## [TO DO]
Please copy each line in the records below that contains the string "iota".

═════ DATA PROVIDED ═════

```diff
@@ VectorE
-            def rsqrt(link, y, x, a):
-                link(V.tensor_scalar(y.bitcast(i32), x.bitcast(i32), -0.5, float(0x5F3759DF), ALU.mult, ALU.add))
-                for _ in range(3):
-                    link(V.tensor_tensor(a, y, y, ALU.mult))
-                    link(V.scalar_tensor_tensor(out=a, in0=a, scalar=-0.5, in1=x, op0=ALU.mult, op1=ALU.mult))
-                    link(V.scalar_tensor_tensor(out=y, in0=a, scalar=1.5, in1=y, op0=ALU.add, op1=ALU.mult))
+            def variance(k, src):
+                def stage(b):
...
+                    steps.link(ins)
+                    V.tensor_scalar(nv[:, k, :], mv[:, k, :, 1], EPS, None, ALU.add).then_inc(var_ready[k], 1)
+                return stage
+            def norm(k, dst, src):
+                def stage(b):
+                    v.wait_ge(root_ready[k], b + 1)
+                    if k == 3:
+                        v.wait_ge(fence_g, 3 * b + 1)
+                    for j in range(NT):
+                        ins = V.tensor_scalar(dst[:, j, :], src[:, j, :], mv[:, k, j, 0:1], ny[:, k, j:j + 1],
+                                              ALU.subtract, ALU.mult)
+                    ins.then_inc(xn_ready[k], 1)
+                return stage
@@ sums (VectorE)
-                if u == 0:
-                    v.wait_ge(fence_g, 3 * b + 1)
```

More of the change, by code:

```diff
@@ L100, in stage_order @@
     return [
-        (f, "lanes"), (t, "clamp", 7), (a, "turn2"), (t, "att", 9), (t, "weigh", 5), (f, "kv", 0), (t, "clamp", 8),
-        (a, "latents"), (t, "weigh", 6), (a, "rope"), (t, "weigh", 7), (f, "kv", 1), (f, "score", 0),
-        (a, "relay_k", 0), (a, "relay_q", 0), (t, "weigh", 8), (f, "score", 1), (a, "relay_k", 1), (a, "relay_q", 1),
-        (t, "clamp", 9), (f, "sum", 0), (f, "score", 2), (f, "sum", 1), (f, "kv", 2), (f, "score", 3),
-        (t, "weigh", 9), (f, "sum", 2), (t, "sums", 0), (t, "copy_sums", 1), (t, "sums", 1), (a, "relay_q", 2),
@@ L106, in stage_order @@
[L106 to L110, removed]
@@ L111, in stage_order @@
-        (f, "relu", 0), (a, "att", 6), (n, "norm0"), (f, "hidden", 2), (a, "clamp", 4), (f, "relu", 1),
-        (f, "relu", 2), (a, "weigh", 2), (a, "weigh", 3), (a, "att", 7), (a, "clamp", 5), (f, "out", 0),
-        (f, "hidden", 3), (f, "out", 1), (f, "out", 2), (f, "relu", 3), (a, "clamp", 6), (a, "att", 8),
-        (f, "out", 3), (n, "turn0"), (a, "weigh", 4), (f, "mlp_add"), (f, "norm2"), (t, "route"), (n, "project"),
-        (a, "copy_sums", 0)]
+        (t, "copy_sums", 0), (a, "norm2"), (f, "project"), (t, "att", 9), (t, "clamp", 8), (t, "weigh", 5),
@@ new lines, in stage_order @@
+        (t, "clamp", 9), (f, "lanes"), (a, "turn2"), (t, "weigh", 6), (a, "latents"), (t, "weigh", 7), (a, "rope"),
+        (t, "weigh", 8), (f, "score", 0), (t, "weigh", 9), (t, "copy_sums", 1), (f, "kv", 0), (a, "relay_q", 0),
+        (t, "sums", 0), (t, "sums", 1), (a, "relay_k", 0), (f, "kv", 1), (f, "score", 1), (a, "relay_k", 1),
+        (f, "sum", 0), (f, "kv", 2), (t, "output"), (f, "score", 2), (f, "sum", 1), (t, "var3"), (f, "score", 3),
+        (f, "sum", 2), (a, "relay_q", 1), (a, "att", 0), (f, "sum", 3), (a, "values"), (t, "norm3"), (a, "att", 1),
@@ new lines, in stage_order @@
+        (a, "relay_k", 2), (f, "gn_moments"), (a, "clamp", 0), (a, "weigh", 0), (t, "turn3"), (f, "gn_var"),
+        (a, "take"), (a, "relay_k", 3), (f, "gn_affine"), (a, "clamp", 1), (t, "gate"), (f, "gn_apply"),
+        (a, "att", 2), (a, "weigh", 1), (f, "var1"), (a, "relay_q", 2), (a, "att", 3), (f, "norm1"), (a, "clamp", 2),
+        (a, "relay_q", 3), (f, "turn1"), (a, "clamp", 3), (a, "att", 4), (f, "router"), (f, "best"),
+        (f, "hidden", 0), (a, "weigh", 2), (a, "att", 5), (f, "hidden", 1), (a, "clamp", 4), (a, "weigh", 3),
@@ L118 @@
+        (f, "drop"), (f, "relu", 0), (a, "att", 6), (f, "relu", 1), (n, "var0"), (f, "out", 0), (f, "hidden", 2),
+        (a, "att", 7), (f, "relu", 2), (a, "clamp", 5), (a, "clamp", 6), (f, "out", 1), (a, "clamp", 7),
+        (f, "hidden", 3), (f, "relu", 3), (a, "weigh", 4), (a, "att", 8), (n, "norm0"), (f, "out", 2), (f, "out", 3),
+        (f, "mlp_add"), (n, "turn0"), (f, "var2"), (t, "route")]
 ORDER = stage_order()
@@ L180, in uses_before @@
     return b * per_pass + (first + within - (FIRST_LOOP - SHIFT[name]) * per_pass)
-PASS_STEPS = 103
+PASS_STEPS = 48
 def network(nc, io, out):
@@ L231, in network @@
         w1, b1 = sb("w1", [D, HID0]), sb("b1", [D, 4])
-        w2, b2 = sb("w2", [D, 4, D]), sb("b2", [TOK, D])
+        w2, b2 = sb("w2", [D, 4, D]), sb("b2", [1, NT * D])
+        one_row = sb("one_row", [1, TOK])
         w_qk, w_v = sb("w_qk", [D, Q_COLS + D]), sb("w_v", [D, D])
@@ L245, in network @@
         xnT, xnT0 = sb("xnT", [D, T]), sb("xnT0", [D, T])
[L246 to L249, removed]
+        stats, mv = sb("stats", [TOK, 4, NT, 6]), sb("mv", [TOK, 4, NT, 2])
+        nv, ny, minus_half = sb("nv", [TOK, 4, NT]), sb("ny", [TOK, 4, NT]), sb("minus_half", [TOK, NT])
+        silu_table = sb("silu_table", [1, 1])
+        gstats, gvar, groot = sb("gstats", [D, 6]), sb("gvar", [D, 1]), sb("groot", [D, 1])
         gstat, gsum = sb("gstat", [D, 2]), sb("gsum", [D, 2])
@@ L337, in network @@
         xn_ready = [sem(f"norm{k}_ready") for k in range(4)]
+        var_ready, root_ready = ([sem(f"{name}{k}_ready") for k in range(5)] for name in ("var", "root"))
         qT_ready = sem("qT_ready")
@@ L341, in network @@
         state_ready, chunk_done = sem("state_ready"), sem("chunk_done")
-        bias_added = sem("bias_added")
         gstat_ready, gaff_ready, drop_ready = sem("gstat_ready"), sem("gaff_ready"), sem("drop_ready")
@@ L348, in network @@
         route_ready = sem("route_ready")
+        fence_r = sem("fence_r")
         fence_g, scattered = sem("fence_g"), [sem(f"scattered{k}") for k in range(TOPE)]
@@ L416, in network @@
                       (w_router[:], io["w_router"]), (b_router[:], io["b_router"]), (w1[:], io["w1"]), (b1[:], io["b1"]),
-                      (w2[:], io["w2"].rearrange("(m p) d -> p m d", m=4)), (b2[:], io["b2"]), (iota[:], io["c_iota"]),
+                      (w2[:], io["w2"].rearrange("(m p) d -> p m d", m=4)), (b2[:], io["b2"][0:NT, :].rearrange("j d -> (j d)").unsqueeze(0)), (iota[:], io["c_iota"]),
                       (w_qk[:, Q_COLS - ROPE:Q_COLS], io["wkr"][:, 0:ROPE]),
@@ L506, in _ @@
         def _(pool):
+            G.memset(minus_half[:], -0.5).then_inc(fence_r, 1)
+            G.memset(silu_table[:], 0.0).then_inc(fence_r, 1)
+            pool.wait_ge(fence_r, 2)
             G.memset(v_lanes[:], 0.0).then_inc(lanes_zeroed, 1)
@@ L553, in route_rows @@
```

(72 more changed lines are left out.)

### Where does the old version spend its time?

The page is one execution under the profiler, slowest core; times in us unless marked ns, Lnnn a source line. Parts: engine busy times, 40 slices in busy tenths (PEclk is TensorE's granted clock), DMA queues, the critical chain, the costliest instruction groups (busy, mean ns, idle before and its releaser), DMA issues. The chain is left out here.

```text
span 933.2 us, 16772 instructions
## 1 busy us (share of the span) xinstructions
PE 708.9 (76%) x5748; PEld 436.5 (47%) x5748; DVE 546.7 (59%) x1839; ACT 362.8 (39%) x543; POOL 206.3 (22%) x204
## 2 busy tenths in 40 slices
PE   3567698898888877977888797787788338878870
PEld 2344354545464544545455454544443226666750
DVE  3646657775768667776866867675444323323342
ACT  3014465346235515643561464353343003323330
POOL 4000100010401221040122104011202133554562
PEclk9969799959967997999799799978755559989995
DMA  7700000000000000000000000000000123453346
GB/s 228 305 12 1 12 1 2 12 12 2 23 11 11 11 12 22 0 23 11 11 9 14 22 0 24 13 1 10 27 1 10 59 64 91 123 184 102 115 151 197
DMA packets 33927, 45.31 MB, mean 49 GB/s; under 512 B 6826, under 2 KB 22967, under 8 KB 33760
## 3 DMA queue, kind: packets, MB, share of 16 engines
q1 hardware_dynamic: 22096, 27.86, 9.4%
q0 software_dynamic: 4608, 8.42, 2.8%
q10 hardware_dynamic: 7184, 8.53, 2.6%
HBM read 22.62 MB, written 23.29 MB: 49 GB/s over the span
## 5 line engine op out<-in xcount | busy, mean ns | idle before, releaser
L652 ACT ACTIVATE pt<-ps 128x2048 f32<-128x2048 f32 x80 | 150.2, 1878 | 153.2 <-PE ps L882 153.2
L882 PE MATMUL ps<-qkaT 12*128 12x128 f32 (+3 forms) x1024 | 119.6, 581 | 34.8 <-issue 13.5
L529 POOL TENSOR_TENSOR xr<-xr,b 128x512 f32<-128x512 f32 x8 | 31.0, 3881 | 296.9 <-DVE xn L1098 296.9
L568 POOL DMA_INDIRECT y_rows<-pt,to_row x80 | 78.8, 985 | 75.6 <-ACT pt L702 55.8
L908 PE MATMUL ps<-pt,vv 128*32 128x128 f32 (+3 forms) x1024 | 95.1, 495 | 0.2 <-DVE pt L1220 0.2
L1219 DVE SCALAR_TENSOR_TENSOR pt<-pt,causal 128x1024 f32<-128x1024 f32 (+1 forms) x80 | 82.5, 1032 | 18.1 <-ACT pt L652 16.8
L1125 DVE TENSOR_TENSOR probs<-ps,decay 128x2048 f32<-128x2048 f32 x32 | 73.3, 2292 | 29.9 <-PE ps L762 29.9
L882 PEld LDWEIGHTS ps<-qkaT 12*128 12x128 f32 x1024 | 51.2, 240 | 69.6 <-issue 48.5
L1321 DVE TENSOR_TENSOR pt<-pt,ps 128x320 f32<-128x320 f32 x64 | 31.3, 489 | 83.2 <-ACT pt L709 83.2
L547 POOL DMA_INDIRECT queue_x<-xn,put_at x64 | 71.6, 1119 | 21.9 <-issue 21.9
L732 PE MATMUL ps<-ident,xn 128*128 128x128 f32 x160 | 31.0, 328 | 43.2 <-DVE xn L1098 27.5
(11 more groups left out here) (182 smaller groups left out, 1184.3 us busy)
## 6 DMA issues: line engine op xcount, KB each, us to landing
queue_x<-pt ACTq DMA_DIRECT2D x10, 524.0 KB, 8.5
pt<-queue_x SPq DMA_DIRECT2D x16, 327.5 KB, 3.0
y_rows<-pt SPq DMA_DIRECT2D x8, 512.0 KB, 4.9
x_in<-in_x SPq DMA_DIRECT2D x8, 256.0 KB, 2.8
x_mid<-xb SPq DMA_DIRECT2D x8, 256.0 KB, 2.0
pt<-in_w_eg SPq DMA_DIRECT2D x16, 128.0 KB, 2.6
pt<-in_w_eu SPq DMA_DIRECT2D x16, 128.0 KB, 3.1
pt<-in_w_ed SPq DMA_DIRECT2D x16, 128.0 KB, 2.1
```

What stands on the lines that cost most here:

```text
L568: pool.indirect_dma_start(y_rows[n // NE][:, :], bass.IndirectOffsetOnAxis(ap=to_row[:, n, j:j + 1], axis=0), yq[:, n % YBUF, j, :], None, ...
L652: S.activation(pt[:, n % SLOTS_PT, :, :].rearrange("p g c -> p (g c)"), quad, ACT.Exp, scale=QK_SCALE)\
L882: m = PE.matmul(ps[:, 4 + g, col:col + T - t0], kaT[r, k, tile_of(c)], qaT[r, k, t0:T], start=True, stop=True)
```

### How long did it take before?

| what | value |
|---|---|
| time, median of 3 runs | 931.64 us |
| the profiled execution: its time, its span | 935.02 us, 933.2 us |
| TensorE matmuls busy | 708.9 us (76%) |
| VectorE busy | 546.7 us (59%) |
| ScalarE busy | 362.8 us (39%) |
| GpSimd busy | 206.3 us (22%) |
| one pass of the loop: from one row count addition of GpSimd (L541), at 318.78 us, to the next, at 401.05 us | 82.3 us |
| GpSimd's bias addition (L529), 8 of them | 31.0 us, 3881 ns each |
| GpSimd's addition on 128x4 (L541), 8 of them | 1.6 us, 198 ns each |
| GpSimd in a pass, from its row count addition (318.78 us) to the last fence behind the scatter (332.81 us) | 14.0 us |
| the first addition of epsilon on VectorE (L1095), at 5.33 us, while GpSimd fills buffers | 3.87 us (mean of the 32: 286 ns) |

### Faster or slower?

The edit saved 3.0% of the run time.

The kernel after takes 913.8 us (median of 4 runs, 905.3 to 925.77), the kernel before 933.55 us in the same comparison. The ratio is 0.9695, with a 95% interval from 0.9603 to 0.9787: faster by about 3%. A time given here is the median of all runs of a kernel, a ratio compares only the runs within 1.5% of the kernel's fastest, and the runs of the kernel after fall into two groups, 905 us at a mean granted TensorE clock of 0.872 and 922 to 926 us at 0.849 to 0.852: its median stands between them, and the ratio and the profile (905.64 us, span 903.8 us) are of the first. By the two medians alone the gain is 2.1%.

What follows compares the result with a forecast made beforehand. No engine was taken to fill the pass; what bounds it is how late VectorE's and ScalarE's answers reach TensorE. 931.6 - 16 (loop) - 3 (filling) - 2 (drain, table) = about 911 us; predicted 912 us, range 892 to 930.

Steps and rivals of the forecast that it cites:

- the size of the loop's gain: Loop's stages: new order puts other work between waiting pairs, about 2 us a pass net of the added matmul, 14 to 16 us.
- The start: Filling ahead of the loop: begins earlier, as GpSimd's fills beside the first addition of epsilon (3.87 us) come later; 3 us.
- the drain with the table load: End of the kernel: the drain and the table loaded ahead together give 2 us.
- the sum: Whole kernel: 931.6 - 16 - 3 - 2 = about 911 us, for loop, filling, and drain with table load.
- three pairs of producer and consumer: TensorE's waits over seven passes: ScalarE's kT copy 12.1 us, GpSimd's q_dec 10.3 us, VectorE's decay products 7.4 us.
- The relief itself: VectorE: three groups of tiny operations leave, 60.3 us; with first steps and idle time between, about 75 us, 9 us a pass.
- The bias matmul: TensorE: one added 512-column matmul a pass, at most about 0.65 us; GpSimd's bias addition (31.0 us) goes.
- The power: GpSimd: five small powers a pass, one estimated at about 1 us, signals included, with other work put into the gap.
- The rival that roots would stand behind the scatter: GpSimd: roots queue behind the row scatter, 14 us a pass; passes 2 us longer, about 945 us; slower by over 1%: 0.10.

═════

## [EXERCISE OUTPUT]
-                      (w2[:], io["w2"].rearrange("(m p) d -> p m d", m=4)), (b2[:], io["b2"]), (iota[:], io["c_iota"]),
+                      (w2[:], io["w2"].rearrange("(m p) d -> p m d", m=4)), (b2[:], io["b2"][0:NT, :].rearrange("j d -> (j d)").unsqueeze(0)), (iota[:], io["c_iota"]),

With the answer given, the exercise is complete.